What Are The Causes Of Hemophilia?

When you bleed, the body pools blood cells together to form a clot to put a stop to the bleeding.

The process of clotting is supported by platelets and plasma proteins. When you have an insufficiency of one of these clotting factors, you develop hemophilia.

Hemophilia is genetically inherited. On the other hand, statistics reveal that approximately 30 % of people having hemophilia do not have a family history of the condition. In these individuals, it develops due to spontaneous mutation.

  • Hemophilia A –the commonest type develops due to an inadequate clotting factor VIII.
  • Hemophilia B – the second most common type develops due to an inadequate clotting factor IX.
  • Hemophilia C – develops due to an inadequate clotting factor XI.

Hemophilia inheritance

  • Hemophilia A or B: The gene responsible for hemophilia A and hemophilia B is situated on the X chromosome, so it is never passed from the father to the son. Hemophilia A or B is very common in boys and is passed from the mother to the son. A large number of women having the defective gene are only carriers and do not have any apparent manifestation of the disorder.
  • Hemophilia C: This gene is passed on to the child by either one of the parents. Hemophilia C can occur in boys as well as girls.

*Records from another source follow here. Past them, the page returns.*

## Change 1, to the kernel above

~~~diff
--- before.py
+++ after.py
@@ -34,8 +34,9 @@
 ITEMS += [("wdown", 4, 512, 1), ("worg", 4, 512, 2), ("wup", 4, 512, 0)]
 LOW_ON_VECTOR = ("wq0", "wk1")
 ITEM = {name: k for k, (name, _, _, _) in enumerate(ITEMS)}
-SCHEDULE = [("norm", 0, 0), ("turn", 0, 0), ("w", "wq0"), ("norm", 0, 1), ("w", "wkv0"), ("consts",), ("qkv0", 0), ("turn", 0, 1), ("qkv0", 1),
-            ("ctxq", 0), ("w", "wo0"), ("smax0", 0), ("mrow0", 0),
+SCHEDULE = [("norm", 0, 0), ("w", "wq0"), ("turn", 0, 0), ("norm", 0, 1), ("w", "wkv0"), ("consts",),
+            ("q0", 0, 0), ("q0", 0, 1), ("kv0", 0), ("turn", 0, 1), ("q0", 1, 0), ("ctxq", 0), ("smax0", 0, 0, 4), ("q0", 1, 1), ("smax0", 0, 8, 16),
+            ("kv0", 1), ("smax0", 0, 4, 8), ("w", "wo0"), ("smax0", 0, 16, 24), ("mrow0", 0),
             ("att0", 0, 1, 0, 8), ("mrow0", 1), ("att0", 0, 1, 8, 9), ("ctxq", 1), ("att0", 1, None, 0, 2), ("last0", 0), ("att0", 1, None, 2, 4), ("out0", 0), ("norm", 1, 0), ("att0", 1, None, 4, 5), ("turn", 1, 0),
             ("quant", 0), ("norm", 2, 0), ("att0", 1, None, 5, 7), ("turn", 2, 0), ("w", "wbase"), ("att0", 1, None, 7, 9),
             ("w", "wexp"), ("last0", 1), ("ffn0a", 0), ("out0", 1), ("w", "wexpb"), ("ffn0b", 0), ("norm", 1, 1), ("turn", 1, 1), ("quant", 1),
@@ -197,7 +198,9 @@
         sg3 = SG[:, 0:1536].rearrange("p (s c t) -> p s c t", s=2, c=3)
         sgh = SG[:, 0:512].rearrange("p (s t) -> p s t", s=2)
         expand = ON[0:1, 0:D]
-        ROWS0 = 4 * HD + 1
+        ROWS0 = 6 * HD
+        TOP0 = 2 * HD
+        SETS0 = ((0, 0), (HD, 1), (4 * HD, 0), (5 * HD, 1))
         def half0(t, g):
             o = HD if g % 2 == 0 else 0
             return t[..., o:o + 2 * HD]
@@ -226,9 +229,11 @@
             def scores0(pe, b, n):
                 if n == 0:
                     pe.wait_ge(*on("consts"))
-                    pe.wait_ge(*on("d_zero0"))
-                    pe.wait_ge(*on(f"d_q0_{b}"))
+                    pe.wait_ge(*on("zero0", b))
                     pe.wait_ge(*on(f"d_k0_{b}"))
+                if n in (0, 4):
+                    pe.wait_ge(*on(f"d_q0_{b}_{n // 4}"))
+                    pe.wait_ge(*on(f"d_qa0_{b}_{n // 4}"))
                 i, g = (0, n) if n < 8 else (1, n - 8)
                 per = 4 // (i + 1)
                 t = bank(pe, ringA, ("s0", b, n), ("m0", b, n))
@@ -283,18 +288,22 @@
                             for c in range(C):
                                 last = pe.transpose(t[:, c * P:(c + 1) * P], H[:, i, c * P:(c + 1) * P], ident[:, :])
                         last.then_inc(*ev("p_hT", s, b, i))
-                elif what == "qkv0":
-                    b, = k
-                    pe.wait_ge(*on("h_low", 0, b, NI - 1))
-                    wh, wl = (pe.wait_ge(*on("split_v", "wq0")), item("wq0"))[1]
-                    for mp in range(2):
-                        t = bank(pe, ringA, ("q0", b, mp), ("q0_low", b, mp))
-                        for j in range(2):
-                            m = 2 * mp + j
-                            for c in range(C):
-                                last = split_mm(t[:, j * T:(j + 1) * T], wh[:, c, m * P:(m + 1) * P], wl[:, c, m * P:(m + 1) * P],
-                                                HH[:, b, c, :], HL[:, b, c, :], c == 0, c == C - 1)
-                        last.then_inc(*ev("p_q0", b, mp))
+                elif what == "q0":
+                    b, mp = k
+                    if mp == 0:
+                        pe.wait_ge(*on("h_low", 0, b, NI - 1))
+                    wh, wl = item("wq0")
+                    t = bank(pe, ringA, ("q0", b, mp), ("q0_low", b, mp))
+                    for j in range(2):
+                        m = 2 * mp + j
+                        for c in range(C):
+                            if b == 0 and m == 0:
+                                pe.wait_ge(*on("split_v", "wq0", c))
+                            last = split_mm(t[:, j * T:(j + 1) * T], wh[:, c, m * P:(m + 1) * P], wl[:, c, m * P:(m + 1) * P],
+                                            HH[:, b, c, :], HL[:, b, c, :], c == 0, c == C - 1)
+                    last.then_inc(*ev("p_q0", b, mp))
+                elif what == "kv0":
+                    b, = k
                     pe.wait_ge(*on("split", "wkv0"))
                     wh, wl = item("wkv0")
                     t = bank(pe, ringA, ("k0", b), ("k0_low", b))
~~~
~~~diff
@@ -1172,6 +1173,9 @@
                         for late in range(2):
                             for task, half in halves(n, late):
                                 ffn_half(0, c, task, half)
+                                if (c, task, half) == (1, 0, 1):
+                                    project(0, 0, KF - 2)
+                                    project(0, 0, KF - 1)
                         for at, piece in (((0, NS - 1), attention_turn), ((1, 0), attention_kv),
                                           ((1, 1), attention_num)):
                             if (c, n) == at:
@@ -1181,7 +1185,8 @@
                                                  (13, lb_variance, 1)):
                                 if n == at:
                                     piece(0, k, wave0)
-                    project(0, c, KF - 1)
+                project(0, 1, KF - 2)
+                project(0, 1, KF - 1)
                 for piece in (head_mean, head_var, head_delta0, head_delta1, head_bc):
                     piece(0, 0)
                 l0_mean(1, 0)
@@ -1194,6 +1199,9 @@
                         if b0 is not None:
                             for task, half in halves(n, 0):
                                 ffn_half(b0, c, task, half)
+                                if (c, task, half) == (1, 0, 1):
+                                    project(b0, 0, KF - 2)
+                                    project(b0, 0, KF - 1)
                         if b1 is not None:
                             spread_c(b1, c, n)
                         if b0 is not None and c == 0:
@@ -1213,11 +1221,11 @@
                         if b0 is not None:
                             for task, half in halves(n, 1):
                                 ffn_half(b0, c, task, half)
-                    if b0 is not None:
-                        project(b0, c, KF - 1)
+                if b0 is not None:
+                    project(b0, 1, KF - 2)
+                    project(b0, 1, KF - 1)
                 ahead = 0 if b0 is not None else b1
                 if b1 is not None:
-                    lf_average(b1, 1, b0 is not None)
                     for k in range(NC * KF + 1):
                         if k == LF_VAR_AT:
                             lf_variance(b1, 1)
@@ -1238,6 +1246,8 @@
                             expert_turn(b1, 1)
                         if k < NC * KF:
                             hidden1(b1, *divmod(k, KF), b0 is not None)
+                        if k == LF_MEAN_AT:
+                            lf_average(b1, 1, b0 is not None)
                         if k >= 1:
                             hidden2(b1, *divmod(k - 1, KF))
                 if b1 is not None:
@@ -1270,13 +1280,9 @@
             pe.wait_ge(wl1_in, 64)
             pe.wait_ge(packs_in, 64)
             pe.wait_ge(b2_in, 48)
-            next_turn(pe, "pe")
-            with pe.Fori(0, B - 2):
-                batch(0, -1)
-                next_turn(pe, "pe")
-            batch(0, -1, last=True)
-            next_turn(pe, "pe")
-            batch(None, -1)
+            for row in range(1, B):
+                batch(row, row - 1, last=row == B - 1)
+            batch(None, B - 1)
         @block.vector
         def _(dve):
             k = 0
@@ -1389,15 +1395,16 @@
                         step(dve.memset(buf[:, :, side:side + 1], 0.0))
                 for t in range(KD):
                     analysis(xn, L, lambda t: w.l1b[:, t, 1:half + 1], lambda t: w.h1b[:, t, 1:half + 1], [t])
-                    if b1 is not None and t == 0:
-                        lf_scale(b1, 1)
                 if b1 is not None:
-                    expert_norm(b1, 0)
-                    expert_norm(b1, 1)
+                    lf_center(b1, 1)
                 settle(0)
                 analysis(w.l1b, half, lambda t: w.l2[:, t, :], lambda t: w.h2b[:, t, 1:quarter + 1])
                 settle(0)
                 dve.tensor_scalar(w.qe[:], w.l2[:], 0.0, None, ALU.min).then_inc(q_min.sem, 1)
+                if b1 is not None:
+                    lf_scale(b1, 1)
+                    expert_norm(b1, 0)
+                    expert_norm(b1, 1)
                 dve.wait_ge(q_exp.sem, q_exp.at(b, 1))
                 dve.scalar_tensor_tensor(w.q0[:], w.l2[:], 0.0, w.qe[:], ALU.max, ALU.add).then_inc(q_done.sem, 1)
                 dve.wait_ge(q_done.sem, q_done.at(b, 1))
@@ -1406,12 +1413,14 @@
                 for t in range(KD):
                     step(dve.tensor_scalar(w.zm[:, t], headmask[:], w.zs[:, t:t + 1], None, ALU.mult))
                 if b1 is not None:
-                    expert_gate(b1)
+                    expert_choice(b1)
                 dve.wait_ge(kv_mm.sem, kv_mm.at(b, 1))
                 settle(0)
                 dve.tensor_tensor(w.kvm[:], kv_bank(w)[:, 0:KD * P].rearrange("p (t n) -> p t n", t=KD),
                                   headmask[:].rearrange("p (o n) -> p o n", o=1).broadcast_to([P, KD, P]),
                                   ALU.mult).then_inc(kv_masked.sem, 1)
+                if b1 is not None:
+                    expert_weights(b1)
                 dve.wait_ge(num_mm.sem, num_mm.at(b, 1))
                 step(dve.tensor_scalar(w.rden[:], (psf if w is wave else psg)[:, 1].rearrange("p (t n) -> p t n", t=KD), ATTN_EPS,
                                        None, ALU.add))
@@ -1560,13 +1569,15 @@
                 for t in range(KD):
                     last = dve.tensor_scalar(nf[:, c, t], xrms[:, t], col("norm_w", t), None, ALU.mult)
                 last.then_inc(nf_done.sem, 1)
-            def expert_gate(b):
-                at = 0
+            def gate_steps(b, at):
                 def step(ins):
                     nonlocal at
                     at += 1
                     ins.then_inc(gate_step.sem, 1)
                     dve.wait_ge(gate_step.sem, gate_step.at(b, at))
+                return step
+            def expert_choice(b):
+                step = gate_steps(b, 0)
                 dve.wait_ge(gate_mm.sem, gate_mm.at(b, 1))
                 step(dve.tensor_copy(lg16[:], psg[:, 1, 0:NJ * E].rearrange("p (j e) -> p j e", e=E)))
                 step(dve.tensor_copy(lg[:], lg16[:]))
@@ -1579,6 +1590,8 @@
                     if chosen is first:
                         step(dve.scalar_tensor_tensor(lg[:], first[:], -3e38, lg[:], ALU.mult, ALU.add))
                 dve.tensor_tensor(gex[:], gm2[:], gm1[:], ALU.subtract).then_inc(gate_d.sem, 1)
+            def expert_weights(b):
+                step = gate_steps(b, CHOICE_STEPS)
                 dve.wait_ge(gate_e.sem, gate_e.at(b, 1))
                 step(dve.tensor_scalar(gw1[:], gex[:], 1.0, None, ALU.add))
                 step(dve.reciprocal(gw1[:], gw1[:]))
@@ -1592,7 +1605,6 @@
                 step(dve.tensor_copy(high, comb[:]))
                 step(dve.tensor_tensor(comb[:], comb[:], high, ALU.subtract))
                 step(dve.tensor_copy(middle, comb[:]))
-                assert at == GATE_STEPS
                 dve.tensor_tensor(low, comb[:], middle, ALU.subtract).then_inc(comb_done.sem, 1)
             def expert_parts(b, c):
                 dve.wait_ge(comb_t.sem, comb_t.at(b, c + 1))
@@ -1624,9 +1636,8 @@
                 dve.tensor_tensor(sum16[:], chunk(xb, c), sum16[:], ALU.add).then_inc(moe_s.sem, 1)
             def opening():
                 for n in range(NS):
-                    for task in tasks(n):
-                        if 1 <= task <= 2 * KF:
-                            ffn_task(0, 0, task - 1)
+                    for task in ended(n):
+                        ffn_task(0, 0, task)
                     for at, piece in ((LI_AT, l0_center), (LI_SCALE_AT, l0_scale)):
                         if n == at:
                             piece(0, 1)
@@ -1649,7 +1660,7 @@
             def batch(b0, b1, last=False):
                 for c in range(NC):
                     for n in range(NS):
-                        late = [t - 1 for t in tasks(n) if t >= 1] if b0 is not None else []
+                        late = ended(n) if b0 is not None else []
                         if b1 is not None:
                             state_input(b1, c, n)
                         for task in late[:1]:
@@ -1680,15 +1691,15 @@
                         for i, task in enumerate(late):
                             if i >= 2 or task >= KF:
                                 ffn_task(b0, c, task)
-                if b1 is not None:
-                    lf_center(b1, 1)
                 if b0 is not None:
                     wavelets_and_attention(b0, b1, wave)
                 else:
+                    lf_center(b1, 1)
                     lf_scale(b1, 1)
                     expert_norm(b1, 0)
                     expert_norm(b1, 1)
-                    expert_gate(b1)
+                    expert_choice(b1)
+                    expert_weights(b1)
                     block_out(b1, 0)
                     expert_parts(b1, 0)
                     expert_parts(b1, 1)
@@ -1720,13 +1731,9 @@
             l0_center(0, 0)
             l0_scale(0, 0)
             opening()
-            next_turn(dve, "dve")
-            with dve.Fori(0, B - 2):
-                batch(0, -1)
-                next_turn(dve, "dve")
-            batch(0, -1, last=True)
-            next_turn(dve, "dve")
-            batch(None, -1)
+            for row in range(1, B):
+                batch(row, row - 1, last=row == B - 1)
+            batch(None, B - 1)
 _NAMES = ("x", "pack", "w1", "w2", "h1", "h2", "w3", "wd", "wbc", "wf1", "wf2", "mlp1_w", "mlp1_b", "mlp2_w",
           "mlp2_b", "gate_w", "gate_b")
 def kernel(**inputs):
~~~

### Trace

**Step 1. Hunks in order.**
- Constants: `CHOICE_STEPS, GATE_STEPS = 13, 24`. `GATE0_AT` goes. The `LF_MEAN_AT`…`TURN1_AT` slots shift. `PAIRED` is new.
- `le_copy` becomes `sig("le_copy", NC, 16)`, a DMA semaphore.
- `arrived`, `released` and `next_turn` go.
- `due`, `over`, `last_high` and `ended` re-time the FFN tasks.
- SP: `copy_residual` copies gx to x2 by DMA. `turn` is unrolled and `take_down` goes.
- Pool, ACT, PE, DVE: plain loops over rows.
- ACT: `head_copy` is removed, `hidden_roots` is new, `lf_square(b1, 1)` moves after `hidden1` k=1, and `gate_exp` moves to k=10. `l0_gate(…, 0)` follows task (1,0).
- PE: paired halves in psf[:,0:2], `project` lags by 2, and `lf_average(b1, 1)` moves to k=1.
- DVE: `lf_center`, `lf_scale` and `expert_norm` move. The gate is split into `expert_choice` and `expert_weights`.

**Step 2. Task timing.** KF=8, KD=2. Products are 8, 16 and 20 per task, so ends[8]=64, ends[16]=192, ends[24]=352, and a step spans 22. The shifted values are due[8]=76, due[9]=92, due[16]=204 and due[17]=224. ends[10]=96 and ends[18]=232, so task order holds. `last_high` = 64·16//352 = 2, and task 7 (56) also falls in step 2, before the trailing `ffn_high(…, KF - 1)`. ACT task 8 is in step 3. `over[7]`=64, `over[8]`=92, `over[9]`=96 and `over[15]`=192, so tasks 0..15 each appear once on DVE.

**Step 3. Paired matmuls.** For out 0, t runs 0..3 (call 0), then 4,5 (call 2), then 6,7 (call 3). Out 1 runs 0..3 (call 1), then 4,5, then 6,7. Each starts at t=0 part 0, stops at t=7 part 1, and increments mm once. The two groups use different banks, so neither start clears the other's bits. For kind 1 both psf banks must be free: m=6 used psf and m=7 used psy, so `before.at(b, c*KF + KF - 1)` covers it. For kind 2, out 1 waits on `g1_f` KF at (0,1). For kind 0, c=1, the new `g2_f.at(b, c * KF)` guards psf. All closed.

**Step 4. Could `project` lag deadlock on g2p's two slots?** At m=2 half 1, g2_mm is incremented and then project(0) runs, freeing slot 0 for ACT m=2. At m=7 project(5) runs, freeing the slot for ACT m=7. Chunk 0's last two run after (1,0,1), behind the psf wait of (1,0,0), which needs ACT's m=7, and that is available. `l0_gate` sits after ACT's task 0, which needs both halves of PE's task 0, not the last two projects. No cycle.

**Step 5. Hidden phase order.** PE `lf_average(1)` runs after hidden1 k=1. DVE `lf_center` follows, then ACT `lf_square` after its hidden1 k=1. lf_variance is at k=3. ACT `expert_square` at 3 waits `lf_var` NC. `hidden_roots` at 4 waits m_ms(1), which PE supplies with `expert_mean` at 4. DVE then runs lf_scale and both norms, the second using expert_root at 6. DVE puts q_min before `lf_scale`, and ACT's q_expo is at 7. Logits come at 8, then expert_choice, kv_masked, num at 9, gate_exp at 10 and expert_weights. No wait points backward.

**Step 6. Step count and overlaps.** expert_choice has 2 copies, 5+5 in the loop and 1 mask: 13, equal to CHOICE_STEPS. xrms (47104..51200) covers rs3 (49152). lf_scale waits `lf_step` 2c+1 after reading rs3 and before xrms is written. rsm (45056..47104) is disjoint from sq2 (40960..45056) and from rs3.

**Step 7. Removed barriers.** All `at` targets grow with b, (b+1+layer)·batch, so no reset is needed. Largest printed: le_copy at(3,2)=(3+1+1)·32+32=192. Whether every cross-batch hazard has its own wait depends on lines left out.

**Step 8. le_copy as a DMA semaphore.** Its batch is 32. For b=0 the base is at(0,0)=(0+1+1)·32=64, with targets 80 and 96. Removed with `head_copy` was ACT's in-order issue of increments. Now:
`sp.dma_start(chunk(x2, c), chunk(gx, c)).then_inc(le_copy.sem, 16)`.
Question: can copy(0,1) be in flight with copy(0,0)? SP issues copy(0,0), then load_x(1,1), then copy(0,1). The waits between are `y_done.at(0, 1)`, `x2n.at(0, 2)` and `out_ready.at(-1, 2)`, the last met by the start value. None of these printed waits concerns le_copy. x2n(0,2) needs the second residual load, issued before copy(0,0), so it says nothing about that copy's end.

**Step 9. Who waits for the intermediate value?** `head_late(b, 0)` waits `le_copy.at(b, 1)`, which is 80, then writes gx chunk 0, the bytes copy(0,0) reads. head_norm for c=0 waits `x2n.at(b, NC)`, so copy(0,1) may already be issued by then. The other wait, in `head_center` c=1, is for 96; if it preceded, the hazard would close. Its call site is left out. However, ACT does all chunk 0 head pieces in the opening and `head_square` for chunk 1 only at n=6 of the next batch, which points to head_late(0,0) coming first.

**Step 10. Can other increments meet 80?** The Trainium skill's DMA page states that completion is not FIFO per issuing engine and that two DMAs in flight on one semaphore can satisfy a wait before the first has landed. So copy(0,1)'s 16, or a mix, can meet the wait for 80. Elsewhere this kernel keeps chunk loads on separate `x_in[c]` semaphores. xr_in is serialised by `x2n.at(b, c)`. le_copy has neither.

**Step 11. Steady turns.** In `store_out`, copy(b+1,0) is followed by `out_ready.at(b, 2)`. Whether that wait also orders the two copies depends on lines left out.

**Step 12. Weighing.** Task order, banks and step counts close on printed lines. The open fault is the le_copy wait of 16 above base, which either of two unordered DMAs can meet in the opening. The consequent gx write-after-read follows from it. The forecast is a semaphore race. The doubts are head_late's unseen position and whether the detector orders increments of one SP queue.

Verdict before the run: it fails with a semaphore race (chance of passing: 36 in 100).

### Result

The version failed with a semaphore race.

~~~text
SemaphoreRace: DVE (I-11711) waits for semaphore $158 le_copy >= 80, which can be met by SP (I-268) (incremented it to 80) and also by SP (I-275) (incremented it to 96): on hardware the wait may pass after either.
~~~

Treatment Options For Hemophilia

There is no cure for hemophilia; nonetheless, most people lead a fairly normal life. In case of bleeding episodes, the following needs to be done:

  • Mild cases of hemophilia A: Introducing hormone desmopressin into a vein helps stimulate a release of more clotting factor to halt the bleeding. Infrequently, desmopressin may be given as a nasal drug.
  • Severe cases of hemophilia A or hemophilia B: ¬†An infusion of recombinant clotting factor or one obtained from donated human blood is given to the person to stop the bleeding. Repeated infusions are required if internal bleeding is excessive.
  • Hemophilia C: Clotting factor XI, which is deficient in hemophilia C is available only in Europe. Elsewhere, plasma infusions need to be given to halt bleeding.
  • Regular infusions of clotting factor or desmopressin: Regular infusions prevent bleeding. It also helps by decreasing the time that you will spend in the hospital and diminishes the side effects such as damage to joints. Your health care provider will show you how to carry out the infusion.
  • Fibrin sealants: These when applied to the wound site encourages clotting and healing.
  • First aid for cuts: Apply pressure and a bandage; this takes care of the bleeding.